Always a hard worker, Gary retired late in life. He and Alice then enjoyed their golden years together, doing the NYT crossword puzzle at lunch and reading books aloud to each other in the evenings –all of Proust, all of Shakespeare, the Bible, the Koran, and many others. After Alice Wirth Gray’s death on March 16, 2008, Gary grieved, but managed to get by alone in the house they once shared. He made a website for his wife’s poetry and wrote a memoir of his own, focusing on design issues. He continued to enjoy visits with his many wonderful neighbors on his daily walks with his beloved cat, Charley. In 2016, suffering from dementia, he moved to Palo Alto to be closer to his daughters and then moved to a nursing home for the final year of his life.
Gary is survived by his daughter Mary Louise Gray Baker (and husband Wendell Baker), his daughter Lizzy Kate Gray (and husband G. William Domhoff), and his two grandchildren, Clara Elizabeth Baker and Raymond Gareth Baker.

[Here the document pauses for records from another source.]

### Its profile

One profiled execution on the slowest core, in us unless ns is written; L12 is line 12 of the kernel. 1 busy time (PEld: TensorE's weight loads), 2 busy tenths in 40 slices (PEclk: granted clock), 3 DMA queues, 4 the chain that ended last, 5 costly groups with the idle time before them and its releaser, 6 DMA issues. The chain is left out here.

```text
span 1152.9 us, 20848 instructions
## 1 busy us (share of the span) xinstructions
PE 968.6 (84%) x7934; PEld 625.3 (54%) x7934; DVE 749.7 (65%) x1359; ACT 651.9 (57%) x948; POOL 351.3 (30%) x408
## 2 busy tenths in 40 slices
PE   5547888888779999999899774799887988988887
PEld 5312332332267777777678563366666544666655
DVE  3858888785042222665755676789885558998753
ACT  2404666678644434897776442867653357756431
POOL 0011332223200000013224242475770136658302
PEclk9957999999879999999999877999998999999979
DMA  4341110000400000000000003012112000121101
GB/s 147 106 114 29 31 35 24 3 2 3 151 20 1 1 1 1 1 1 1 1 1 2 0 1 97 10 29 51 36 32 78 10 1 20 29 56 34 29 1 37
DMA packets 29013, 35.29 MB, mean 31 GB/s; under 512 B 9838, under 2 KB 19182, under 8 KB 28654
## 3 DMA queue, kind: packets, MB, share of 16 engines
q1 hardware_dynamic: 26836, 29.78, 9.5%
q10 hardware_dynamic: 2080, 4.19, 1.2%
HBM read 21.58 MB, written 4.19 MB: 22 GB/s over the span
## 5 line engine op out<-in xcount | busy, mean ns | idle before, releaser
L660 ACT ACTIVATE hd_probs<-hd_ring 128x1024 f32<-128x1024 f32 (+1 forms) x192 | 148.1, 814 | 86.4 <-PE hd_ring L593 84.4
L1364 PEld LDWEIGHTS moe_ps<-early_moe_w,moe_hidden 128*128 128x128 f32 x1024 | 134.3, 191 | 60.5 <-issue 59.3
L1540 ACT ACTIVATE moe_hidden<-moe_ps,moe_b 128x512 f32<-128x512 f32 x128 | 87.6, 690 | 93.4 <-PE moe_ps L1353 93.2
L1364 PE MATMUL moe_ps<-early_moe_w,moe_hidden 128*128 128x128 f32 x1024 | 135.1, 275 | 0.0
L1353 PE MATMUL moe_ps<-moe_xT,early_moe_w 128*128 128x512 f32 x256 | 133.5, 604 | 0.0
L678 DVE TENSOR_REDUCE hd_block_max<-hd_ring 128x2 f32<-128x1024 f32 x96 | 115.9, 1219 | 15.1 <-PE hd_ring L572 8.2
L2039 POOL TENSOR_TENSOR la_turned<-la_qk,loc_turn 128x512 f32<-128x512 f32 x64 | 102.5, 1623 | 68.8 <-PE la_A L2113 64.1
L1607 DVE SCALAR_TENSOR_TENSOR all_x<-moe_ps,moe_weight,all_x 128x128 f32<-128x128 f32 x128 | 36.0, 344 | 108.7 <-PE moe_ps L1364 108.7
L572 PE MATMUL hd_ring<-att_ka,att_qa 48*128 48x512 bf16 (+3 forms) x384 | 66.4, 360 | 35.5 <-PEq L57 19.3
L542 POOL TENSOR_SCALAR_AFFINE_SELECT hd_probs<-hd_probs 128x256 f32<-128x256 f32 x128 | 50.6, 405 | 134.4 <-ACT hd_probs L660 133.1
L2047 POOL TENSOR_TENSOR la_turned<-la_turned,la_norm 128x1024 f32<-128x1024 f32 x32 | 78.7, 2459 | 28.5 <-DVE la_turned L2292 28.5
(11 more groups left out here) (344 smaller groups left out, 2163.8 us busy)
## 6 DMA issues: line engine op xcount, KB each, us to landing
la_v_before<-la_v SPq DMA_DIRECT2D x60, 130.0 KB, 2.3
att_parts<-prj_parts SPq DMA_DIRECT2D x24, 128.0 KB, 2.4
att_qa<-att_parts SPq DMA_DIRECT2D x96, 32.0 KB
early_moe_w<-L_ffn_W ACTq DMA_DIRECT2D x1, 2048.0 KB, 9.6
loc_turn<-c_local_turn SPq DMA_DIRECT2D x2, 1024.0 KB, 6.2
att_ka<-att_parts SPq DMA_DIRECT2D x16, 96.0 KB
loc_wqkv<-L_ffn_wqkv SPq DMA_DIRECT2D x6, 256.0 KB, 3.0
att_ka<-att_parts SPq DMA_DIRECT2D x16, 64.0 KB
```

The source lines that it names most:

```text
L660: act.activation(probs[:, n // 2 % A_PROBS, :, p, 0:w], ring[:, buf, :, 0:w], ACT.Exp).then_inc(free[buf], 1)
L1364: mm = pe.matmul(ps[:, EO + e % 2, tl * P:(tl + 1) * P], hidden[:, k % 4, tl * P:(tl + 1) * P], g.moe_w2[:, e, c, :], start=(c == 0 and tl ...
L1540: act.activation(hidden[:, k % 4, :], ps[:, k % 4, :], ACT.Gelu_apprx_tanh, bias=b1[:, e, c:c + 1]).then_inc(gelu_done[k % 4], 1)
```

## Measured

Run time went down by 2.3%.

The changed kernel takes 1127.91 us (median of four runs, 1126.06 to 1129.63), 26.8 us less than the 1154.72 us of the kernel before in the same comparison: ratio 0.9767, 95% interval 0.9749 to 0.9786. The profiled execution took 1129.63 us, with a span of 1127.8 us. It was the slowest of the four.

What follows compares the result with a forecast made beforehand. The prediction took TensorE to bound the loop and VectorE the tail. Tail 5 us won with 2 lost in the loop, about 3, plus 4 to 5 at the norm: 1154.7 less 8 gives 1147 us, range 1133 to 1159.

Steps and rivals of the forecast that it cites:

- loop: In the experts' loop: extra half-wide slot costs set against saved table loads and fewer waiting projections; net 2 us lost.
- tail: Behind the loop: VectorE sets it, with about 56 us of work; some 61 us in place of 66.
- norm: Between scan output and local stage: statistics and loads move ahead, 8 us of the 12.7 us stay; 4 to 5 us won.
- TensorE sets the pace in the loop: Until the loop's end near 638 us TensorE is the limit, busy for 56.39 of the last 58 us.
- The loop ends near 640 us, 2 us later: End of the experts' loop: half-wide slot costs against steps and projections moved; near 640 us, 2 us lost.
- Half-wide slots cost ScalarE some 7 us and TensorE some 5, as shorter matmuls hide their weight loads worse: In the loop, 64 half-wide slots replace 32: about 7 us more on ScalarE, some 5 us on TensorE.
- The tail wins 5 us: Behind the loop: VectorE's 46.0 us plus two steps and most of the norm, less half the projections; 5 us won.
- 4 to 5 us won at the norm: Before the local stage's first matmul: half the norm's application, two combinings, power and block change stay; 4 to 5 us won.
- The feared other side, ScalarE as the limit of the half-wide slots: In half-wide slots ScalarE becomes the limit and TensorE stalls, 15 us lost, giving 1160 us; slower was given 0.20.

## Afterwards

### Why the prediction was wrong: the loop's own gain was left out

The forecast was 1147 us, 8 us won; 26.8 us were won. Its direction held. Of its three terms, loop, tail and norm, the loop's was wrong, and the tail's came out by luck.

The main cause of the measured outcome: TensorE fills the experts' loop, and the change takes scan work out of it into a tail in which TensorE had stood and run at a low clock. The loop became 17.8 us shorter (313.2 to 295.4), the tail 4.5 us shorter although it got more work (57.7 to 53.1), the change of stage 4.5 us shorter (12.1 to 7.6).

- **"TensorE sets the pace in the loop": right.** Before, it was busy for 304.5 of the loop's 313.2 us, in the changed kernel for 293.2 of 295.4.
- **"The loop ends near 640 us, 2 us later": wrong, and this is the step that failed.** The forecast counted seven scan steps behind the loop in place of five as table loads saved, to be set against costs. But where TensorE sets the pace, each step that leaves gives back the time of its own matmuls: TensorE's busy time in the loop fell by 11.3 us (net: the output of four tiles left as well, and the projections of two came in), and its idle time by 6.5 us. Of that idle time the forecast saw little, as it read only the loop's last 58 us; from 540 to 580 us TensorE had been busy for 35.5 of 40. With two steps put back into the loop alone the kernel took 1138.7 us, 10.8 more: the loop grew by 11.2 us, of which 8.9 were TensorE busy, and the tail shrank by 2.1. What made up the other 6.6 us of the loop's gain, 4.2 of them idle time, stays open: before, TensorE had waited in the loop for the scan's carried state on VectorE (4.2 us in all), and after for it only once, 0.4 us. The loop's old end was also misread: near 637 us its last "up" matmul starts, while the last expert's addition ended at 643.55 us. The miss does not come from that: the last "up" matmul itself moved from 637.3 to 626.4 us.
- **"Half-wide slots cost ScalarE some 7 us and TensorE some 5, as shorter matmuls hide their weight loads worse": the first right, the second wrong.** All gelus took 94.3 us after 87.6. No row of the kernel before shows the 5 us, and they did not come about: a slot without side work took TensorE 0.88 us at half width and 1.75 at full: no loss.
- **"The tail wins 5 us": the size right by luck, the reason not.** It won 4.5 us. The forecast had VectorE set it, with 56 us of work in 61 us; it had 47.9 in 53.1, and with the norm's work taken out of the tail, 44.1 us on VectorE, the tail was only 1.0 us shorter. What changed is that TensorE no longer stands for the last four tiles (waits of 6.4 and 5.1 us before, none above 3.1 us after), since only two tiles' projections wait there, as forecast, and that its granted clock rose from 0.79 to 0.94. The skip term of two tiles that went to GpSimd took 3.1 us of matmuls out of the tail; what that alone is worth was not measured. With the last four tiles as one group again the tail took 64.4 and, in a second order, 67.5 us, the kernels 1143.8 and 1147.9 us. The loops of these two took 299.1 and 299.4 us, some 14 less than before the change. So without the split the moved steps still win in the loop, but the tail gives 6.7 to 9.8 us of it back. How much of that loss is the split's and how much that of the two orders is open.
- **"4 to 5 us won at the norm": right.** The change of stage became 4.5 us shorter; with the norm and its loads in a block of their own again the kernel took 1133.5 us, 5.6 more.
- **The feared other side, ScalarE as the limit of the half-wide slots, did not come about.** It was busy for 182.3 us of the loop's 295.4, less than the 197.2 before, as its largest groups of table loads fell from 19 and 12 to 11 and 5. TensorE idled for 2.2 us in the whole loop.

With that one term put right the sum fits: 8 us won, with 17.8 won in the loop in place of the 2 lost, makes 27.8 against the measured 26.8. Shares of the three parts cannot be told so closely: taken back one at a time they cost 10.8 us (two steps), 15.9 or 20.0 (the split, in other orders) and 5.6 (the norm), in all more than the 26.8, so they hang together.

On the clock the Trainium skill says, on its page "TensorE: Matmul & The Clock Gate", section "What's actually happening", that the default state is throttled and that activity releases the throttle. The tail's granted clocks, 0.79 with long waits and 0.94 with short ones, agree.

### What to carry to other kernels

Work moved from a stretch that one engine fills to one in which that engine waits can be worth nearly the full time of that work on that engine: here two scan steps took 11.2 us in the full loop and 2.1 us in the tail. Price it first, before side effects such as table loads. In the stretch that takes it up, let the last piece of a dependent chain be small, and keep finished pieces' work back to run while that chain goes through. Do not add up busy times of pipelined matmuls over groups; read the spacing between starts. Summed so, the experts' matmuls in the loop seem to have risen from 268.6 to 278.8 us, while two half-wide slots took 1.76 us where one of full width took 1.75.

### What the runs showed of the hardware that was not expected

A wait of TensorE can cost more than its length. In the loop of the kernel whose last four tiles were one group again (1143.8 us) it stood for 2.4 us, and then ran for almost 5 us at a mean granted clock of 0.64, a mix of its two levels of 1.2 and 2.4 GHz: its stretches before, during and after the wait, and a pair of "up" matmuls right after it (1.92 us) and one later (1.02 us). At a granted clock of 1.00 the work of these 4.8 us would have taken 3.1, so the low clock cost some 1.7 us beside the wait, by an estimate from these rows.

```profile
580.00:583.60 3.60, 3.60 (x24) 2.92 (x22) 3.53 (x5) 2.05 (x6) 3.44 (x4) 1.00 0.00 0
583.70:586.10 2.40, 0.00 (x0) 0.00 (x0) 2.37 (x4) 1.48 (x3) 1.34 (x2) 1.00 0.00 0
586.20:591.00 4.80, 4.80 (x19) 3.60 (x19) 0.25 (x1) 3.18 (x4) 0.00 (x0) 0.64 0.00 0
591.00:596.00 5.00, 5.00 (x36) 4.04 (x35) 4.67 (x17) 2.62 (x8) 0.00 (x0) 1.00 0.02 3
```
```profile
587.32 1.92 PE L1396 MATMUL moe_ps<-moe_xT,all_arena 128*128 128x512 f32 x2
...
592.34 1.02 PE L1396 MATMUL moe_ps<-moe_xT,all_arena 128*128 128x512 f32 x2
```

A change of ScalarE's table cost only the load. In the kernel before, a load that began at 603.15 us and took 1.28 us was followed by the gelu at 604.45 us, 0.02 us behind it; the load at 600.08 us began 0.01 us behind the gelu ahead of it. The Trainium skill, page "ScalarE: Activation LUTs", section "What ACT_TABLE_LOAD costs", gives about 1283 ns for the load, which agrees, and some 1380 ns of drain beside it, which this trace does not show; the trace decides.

He is also survived by his sister, Katherine Gray-Hawes, niece Gabriella Fernandez-Cozano, and nephews Louis Wirth Marvick, Andrew Bolton Marvick, Carlos Fernandez-Gray, Miguel Fernandez, and Andrés Fernandez, as well as many grand-nieces and grand-nephews.
A memorial gathering in celebration of Gary’s life was held in Berkeley on August 25, 2018. Professionally, Gary will be remembered as a creative designer who strove for beauty—but with safety as the bottom line. Personally, we will remember him as a man utterly devoted to his wife; a man who was consistently kind, always ready to laugh, and always delighted by cats and children.